President Obama’s un-Constitutional practice of lawlessly ignoring and rewriting laws to suit his left-wing political agenda has come back to bite his signature domestic achievement. Tuesday morning a federal appeals court dealt what USA Today describes as a “potentially major blow” to ObamaCare with a 2-1 ruling against the Obama administration’s end-run around Congress to disburse federal subsidies:

The appeals panel ruled that as written, the health care law allows tax credits to be offered to qualified participants only in state-run exchanges. The administration had expected most if not all states to create their own, but only 16 states did so.

The court said the Internal Revenue Service went too far in allowing participants in other states served by the federal exchange to qualify for billions of dollars in government assistance. The aid has helped boost enrollment figures to more than 8 million.

Once it became clear 36 states could not be bribed with federal dollars or bullied by the media into setting up their own ObamaCare exchanges, rather than go back to Congress to lobby for changing the law, President Obama blithely believed he could ignore and rewrite a law he signed after helping to usher it through a Congress dominated by Democrats.

If the ruling stands, those enticed into purchasing ObamaCare coverage with the help of untold billions in federal tax dollars will lose their subsidy in these 36 states. This is almost certain  to force many ObamaCare recipients to drop coverage. The big question is how many of these people lost their affordable coverage after ObamaCare made the affordable insurance they were happy with illegal and cancelled those plans?

“We reach this conclusion, frankly, with reluctance,” Judge Thomas Griffith said. “At least until states that wish to can set up exchanges, our ruling will likely have significant consequences both for the millions of individuals receiving tax credits through federal exchanges and for health insurance markets more broadly.” …

Michael Cannon, a Cato Institute health economist who helped devise the legal challenge, said the refusal by so many states to create health exchanges led to the court ruling. “This is popular resistance to the law,” he said.

For now, USA Today reports,  everything is on hold. The Administration has already announced that the taxpayer-funded subsidies will continue to flow. 
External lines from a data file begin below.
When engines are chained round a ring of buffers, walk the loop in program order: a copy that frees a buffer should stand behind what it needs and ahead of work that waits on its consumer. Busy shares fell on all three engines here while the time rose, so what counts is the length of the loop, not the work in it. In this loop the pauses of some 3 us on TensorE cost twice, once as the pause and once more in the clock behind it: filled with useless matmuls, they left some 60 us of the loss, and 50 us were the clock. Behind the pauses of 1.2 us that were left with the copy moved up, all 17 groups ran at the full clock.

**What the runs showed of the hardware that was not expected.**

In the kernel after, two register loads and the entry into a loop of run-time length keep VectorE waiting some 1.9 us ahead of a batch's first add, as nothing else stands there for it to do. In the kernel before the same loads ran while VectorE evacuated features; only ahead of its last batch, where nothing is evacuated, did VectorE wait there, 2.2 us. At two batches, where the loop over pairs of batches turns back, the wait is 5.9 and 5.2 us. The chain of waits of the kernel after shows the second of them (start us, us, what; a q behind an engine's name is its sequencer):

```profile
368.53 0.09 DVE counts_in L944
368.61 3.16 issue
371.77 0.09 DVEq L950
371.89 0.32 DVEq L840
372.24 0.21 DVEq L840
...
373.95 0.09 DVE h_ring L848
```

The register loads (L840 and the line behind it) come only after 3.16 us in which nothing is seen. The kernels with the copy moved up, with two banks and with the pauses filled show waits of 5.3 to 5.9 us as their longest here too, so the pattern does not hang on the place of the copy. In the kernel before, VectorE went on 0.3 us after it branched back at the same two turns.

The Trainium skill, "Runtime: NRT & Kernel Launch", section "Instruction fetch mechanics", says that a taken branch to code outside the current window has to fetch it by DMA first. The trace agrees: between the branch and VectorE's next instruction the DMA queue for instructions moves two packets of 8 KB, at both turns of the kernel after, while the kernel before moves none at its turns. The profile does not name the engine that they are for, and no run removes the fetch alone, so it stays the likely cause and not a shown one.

Although the ruling will have no impact while it is appealed — either to the full appeals court, which includes four Obama appointees, or to the Supreme Court — the result could be chaotic if ultimately allowed to apply nationwide.
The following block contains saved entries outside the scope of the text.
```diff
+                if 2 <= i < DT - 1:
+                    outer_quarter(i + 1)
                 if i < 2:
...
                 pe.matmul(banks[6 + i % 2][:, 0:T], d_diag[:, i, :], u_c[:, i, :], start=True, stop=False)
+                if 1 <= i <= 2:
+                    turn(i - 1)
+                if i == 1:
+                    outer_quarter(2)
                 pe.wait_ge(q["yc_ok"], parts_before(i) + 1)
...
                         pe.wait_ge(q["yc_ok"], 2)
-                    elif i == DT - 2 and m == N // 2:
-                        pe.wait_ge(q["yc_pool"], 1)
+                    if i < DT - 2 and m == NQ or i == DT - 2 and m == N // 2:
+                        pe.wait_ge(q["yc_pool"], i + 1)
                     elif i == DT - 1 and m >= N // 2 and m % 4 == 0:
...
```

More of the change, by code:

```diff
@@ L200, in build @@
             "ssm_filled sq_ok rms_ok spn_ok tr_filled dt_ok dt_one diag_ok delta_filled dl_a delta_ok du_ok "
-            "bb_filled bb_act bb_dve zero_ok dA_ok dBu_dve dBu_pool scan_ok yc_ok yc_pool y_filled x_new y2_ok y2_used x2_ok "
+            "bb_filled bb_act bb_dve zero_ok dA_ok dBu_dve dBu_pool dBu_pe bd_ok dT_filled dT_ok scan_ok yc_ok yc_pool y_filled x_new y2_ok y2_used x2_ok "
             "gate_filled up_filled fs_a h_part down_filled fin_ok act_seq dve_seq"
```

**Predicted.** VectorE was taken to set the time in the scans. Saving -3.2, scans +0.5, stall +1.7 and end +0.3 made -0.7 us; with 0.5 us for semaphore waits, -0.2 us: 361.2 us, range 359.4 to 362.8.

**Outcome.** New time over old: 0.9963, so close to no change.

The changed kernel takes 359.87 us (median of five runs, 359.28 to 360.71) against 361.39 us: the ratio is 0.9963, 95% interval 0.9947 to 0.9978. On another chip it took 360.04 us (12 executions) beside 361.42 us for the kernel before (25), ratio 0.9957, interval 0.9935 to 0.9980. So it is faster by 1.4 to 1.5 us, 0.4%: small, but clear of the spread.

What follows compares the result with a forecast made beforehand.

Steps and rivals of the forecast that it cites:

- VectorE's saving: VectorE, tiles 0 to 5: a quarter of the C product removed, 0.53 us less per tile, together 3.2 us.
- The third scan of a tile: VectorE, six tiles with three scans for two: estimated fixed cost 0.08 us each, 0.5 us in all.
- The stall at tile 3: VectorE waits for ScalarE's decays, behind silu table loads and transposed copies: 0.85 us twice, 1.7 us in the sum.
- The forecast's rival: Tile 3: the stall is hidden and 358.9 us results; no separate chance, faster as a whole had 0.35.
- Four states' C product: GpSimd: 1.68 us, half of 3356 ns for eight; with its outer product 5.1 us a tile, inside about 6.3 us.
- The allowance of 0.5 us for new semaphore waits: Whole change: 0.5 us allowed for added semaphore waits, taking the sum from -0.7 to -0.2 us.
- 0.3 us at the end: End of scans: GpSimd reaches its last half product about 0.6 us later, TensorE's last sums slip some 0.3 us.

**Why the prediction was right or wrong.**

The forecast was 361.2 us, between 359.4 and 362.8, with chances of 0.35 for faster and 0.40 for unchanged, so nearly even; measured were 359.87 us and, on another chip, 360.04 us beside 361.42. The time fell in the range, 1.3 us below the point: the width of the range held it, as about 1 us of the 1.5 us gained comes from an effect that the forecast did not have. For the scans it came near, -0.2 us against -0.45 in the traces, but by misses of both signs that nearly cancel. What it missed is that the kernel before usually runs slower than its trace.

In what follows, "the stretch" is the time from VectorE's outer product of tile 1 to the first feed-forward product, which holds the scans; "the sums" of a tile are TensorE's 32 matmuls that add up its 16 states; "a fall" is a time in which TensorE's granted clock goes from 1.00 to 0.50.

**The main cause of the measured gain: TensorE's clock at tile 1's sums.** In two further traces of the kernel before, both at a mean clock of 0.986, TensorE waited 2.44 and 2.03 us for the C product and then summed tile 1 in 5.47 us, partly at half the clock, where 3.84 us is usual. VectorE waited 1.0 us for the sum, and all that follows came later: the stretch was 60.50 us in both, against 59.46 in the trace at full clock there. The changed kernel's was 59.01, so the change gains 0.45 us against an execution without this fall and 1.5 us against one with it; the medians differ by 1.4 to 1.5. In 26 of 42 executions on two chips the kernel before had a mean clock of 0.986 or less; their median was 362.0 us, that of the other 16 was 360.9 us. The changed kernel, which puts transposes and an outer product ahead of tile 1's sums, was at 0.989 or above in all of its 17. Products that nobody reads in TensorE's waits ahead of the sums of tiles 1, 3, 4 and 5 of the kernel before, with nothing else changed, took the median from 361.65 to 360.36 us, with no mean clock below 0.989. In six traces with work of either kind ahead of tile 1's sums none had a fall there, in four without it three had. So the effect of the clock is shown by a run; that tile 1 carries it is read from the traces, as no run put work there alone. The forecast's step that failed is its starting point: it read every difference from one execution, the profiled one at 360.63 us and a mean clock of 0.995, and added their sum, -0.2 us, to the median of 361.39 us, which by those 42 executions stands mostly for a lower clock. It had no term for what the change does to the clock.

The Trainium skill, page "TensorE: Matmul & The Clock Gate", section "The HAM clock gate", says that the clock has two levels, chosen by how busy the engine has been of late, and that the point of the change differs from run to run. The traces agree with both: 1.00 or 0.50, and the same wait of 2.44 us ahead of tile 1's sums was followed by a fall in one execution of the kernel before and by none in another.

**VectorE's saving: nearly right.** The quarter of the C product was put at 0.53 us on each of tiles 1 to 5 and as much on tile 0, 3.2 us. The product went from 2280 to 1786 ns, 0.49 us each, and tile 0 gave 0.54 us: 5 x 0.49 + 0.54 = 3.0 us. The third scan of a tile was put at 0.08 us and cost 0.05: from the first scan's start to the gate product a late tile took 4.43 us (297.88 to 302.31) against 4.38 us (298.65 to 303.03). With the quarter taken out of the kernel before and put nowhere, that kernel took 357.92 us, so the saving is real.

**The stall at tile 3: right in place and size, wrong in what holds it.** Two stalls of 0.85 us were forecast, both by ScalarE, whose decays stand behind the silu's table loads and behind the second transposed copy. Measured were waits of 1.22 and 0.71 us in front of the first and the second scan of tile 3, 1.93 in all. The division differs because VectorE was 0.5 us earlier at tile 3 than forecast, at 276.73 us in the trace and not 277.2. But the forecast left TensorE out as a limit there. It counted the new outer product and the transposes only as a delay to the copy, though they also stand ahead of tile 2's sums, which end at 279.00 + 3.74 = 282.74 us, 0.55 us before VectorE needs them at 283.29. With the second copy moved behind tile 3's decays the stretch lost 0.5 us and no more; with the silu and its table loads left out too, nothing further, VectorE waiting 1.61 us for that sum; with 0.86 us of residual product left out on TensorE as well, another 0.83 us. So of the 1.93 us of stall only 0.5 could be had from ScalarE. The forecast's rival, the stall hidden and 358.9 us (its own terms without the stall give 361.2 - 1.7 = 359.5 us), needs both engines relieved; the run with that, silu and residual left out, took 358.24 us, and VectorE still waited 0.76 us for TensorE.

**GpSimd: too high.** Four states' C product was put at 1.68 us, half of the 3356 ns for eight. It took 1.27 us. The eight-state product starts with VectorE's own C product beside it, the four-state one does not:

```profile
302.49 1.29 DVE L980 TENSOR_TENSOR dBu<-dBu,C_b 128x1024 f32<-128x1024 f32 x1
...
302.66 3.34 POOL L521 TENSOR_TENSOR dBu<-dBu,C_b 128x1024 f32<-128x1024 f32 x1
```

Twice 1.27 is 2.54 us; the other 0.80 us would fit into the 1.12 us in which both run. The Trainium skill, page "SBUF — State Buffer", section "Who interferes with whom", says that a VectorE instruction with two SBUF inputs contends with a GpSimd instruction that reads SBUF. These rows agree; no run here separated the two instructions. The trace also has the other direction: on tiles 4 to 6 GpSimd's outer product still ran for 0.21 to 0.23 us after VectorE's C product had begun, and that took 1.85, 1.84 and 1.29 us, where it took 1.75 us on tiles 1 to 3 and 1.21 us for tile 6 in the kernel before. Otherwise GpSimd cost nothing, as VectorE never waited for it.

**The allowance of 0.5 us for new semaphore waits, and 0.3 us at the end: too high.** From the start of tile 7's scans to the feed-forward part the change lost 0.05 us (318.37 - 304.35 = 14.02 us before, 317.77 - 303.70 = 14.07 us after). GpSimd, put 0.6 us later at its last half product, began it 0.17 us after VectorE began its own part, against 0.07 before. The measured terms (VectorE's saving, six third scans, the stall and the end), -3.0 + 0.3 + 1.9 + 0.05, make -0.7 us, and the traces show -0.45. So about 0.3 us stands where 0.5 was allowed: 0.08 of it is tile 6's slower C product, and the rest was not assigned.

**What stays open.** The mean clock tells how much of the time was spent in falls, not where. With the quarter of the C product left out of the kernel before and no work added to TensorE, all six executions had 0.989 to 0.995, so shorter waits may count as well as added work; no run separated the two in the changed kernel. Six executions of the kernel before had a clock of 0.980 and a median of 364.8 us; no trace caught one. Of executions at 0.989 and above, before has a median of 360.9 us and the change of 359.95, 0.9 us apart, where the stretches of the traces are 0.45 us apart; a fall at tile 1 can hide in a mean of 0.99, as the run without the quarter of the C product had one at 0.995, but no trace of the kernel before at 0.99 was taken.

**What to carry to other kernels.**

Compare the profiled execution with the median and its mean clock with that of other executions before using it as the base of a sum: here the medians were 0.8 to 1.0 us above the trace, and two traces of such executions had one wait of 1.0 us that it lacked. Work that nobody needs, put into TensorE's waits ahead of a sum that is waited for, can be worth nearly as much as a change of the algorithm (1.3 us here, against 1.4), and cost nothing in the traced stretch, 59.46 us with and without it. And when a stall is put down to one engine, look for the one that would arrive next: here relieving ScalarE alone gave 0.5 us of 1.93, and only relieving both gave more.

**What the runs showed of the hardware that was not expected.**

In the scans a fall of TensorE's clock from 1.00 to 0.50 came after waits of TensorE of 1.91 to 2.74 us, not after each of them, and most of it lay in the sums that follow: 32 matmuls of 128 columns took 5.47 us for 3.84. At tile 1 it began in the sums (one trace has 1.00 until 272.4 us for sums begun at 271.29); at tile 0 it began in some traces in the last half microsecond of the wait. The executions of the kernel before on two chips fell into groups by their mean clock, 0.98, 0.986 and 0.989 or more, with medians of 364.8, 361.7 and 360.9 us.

While the political Left and mainstream media are almost certain to wring their hands over the roughly 5 million able-bodied Americans not receiving federal monies (the sick, elderly, disabled, and truly poor are covered by Medicare and Medicaid) paid for by other able-bodied Americans, the principle here is much larger and more important: The rule of law.

Moreover, as Michael F. Cannon of Forbes points out, the winners in this decision outnumber the losers 10 to 1. As many as 57 million Americans will now be out from under the punitive ObamaCare mandate, compared to the 5 million who will not see an increase of their health insurance premiums but will lose their illegal taxpayer-funded subsidies.  
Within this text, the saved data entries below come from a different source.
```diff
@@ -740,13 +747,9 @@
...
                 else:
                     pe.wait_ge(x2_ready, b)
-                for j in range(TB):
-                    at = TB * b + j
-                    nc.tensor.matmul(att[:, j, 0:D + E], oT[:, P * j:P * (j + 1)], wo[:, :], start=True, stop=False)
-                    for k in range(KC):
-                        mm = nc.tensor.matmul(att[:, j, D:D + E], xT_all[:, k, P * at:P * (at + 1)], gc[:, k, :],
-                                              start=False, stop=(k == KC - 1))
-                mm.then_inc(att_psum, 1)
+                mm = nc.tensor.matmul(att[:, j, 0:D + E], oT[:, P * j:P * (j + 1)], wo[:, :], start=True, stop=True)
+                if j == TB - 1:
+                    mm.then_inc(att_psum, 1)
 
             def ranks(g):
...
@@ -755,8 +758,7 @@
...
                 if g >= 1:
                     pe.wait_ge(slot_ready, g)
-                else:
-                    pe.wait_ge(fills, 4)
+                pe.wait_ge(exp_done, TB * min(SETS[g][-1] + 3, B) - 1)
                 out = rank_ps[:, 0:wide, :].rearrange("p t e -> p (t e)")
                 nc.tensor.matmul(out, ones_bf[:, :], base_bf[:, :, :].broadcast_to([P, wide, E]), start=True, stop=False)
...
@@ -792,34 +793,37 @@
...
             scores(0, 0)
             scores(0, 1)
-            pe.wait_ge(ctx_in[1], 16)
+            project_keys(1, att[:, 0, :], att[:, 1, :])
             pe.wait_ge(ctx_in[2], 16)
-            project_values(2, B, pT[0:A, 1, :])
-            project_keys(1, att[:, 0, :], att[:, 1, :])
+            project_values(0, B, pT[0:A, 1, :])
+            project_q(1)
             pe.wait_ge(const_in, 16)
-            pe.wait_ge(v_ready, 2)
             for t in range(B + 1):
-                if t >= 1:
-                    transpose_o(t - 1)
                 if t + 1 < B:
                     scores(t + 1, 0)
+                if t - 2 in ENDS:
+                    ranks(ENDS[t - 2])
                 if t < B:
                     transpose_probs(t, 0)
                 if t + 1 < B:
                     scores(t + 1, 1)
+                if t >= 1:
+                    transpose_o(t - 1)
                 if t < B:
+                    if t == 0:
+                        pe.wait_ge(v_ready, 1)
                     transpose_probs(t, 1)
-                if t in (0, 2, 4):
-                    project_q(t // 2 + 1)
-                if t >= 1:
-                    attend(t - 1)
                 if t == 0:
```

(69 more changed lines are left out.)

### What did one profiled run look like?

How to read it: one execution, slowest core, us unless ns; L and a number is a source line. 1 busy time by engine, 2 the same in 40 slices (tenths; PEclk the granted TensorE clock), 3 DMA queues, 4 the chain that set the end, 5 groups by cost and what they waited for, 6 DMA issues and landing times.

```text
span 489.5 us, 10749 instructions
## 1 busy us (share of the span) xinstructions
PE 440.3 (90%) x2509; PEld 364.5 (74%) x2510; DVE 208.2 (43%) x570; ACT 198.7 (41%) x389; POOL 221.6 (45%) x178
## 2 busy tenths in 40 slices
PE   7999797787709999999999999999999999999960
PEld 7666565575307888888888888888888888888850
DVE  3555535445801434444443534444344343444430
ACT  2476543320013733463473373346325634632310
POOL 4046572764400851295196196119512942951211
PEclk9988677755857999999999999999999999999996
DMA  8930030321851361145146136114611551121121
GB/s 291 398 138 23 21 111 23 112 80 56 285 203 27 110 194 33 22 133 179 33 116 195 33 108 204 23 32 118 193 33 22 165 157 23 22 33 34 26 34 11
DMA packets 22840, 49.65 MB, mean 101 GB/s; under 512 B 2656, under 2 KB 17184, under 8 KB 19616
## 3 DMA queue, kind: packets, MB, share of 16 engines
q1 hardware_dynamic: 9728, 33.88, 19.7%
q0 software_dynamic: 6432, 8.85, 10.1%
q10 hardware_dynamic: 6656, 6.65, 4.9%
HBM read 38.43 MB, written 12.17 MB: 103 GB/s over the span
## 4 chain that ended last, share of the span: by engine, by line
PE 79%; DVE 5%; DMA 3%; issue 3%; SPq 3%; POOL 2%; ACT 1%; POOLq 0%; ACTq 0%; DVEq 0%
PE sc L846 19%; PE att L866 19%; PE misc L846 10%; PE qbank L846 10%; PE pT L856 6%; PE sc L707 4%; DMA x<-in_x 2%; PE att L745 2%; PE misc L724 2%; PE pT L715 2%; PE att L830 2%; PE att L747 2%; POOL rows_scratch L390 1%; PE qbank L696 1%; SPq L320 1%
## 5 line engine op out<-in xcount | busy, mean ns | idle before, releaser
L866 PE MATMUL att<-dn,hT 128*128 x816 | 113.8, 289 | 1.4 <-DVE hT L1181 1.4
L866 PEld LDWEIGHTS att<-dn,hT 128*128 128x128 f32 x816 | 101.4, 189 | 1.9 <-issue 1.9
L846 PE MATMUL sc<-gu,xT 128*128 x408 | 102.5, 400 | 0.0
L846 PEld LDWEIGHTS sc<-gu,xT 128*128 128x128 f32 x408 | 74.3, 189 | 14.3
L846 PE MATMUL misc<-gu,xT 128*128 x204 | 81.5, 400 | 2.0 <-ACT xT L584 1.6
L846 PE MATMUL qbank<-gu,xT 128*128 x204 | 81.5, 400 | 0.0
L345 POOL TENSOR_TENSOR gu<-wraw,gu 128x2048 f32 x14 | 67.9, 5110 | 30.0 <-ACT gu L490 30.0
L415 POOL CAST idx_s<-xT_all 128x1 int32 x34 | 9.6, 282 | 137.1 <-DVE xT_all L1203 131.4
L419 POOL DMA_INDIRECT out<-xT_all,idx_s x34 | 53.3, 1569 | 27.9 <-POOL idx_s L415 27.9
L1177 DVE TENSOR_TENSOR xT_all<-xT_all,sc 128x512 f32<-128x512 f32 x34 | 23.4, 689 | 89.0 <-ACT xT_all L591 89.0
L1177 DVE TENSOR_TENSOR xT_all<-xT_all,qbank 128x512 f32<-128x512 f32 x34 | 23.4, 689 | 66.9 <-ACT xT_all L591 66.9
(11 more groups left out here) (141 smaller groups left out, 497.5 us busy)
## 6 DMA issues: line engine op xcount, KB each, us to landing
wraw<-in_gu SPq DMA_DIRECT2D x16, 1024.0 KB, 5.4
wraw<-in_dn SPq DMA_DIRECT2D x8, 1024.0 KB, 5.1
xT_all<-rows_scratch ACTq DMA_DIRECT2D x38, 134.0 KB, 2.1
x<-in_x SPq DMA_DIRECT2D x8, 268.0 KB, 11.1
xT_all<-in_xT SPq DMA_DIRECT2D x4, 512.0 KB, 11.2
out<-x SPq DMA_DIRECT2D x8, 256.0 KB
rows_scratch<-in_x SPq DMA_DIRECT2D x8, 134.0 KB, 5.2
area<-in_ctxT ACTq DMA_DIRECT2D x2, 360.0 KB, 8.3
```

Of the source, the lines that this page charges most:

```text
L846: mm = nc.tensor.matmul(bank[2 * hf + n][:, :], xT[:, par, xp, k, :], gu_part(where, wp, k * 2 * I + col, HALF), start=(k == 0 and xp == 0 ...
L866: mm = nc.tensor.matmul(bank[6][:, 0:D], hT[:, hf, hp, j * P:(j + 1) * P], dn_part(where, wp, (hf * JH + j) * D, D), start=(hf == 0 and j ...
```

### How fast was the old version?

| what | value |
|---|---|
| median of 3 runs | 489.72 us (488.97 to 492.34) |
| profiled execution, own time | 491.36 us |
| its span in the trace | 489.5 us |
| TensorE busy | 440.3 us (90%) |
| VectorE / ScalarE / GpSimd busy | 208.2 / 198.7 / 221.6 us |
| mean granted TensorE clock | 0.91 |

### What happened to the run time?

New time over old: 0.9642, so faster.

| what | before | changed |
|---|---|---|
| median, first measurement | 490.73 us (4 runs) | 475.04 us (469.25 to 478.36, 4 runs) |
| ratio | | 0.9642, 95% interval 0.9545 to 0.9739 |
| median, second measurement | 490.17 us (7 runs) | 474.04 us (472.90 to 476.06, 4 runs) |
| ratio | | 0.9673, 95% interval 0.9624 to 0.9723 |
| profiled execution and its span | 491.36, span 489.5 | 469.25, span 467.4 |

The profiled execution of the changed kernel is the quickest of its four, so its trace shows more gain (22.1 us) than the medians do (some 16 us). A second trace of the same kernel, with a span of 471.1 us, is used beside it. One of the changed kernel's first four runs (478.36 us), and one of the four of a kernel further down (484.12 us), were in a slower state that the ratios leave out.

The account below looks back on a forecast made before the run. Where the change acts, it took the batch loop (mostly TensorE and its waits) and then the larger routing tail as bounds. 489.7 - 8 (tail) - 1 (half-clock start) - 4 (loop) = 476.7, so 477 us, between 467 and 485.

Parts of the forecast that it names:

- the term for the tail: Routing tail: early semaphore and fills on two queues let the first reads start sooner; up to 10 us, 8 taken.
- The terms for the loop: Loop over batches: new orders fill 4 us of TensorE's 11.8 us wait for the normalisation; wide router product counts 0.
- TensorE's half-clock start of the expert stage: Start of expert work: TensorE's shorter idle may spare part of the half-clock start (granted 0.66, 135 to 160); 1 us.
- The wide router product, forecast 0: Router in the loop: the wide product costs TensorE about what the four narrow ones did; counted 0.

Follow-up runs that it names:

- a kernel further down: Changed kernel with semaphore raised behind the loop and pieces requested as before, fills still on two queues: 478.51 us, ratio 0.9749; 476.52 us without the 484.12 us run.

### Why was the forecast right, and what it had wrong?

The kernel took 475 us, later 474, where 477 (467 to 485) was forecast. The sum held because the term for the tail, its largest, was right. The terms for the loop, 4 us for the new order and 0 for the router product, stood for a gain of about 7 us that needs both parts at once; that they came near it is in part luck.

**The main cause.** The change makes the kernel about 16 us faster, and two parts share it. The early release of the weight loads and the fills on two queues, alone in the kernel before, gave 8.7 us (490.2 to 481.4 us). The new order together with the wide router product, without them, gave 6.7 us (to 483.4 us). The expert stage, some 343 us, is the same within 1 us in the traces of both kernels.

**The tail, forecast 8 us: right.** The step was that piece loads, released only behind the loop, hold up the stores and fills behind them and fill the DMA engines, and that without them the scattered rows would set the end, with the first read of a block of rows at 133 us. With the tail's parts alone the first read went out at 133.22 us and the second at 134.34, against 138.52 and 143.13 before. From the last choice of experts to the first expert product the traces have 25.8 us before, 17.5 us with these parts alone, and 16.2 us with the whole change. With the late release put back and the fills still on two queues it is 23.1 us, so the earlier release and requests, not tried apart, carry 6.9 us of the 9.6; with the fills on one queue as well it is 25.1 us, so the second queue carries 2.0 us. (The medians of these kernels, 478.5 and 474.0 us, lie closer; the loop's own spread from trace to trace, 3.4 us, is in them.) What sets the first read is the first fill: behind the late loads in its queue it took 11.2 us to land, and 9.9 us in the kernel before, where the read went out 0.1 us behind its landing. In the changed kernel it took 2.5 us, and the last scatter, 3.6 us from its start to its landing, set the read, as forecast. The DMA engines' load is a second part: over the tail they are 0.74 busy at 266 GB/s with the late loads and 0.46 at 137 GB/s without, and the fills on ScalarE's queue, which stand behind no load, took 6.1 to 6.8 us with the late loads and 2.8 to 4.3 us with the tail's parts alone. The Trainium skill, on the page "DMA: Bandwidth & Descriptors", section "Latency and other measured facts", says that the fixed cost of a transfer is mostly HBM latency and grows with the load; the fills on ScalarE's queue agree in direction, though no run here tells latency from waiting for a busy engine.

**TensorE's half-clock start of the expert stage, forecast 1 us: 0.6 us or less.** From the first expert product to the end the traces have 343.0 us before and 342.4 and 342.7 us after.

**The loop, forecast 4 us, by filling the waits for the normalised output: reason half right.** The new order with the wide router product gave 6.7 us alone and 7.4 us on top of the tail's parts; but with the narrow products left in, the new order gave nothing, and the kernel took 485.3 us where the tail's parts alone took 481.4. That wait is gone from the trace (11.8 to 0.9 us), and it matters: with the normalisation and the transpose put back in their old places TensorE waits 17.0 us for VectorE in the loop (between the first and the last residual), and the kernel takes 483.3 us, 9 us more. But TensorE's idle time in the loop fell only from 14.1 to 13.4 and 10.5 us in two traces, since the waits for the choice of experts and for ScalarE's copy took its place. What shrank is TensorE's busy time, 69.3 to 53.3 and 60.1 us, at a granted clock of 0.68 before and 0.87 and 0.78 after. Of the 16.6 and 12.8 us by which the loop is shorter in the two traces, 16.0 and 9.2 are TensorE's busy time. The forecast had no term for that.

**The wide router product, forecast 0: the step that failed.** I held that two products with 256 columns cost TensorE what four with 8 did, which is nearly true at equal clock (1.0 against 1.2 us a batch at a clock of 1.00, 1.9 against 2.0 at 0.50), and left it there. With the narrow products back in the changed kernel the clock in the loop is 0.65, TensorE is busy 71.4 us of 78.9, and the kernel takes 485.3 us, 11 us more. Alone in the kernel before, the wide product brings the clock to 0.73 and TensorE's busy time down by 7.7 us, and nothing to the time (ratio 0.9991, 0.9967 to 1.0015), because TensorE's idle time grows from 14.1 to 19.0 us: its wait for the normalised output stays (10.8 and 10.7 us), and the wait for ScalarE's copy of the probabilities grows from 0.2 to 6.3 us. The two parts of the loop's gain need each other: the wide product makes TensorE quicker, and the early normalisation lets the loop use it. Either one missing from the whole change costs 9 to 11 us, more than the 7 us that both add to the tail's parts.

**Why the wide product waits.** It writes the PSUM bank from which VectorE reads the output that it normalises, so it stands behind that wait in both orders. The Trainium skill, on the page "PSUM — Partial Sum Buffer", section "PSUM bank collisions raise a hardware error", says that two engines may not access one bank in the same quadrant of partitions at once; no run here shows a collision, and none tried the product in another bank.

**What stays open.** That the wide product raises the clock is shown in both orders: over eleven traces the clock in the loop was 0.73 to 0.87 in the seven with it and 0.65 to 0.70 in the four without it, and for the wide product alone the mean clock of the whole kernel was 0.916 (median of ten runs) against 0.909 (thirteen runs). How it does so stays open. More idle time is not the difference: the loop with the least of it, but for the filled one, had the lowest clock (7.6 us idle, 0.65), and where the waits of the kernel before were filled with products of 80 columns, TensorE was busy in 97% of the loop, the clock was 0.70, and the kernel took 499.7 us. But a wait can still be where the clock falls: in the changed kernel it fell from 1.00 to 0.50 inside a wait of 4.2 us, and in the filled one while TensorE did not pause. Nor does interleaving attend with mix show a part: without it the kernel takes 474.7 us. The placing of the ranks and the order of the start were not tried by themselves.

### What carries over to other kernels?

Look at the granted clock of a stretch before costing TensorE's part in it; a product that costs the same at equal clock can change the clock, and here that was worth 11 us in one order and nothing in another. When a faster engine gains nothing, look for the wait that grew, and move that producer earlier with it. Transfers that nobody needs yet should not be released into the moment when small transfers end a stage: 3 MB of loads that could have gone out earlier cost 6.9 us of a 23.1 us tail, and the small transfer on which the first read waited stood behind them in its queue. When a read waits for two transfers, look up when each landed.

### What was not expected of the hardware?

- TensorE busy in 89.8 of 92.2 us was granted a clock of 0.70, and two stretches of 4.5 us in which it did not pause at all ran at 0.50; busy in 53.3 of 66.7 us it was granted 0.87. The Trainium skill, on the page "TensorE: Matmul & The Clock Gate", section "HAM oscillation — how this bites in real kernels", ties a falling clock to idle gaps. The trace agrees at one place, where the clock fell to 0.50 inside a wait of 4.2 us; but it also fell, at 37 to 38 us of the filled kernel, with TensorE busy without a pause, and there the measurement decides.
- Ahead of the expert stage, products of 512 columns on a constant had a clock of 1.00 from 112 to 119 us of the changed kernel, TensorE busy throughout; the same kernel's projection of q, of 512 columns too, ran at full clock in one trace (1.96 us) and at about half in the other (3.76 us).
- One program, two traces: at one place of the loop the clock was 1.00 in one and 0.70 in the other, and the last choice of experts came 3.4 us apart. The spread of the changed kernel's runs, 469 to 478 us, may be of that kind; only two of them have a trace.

Cannon also reminds that the whole idea and original intent of awarding billions in federal subsidies only to those states that built their own ObamaCare exchanges, wasn’t accidental or a technicality. Throughout the law it is made clear that those subsidies are available only “through an Exchange established by the State.” 

Congress’s intent behind shaping the law in this manner was to entice/threaten the states into building their own exchanges. After 36 states wisely refused, Obama rewrote the law and illegally awarded the subsidies anyway. 

The Constitution is very clear that it is the job of the legislative branch (House and Senate) to write law. The Executive branch enforces the law.

Rather than enforce the law, Obama broke it by rewriting it. 

The potential danger of the court’s allowing such a precedent is staggering.